Mark Zuckerberg, chief executive officer of Meta Platforms Inc., left, arrives at federal court in San Jose, California, US, on Tuesday, Dec. 20, 2022.
David Paul Morris | Bloomberg | Getty Images
Meta reports fourth-quarter earnings on Wednesday as the company tries to reverse a slide that pushed the stock down by 64% last year.
Here’s what analysts are expecting:
Earnings: $2.22 per share, according to Refinitiv
Revenue: $31.53 billion expected, according to Refinitiv
Daily Active Users (DAUs): 1.99 billion expected, according to StreetAccount
Monthly Active Users (MAUs): 2.98 billion expected, according to StreetAccount
Average Revenue per User (ARPU): $10.63 expected, according to StreetAccount
Meta’s sales are expected to drop for a third consecutive quarter, underscoring the challenges the social media company faces as economic uncertainty leads businesses to reduce digital ad spending and pause campaigns.
Analysts expect the Facebook parent company to report a revenue decline of more than 6% for the fourth quarter, and they’re projecting one more quarterly drop before growth begins to tick back up later this year.
While the stock market started to rebound in January from a brutal 2022, economic forecasts still show a fairly gloomy 2023, which could spell continuing trouble for the online ad market.
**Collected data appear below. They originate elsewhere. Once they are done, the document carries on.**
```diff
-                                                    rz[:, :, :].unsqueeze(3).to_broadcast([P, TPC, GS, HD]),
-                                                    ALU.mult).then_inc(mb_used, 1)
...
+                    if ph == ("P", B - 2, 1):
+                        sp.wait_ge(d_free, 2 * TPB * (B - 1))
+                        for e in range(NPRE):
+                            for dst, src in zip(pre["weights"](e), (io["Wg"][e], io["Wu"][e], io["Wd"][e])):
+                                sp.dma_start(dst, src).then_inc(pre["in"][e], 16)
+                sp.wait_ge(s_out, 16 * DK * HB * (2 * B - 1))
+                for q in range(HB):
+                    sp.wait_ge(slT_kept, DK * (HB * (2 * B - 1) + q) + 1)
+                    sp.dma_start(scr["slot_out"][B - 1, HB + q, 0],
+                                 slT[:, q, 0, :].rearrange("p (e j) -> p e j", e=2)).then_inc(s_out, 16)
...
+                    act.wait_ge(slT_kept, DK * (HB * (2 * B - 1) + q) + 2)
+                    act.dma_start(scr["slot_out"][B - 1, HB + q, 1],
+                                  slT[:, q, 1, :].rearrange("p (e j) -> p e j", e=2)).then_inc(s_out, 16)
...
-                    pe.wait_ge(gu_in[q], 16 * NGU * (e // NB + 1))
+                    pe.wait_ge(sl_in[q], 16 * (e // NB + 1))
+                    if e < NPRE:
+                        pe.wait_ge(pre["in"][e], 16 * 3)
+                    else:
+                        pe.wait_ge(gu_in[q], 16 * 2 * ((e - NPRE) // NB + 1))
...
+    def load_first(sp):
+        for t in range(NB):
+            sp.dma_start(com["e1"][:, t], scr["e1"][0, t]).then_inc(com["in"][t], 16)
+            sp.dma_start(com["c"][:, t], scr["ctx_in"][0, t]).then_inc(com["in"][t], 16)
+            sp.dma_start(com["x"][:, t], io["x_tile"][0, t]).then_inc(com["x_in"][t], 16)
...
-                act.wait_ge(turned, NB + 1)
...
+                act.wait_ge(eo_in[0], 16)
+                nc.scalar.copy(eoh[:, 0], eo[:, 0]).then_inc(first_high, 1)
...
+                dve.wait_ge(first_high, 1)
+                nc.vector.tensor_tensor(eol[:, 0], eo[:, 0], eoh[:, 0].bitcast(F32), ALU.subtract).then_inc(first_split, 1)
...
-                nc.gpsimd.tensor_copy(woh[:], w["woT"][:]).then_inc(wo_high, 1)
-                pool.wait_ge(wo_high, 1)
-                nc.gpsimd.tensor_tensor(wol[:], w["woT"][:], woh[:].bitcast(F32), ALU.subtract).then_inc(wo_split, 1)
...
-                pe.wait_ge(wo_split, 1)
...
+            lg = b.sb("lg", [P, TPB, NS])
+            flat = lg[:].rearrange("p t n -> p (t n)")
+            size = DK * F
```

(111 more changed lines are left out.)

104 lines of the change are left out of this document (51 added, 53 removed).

A recent Cowen survey of 50 ad buyers found that companies are planning to increase their ad spending in 2023 by only 3.3%, which the investment bank said is “the softest ad growth outlook we’ve seen in five years.”
On Tuesday, Snap reported fourth-quarter revenue that missed estimates, sending the shares tumbling in extended trading. The company also said its “internal forecast” assumes a revenue drop in the first quarter of between 2% and 10%.
While much smaller than Meta, Snap faces some of the same challenges, including a slowdown in online ad spending, increased competition from TikTok and weakened targeted advertising due to Apple’s 2021 iOS privacy update. Alphabet and Amazon will wrap up earnings reports from the major online ad platforms on Thursday, followed by Pinterest next week.
In November, Meta said it would lay off over 11,000 employees, or 13% of the workforce, as part of the company’s plans to reduce costs.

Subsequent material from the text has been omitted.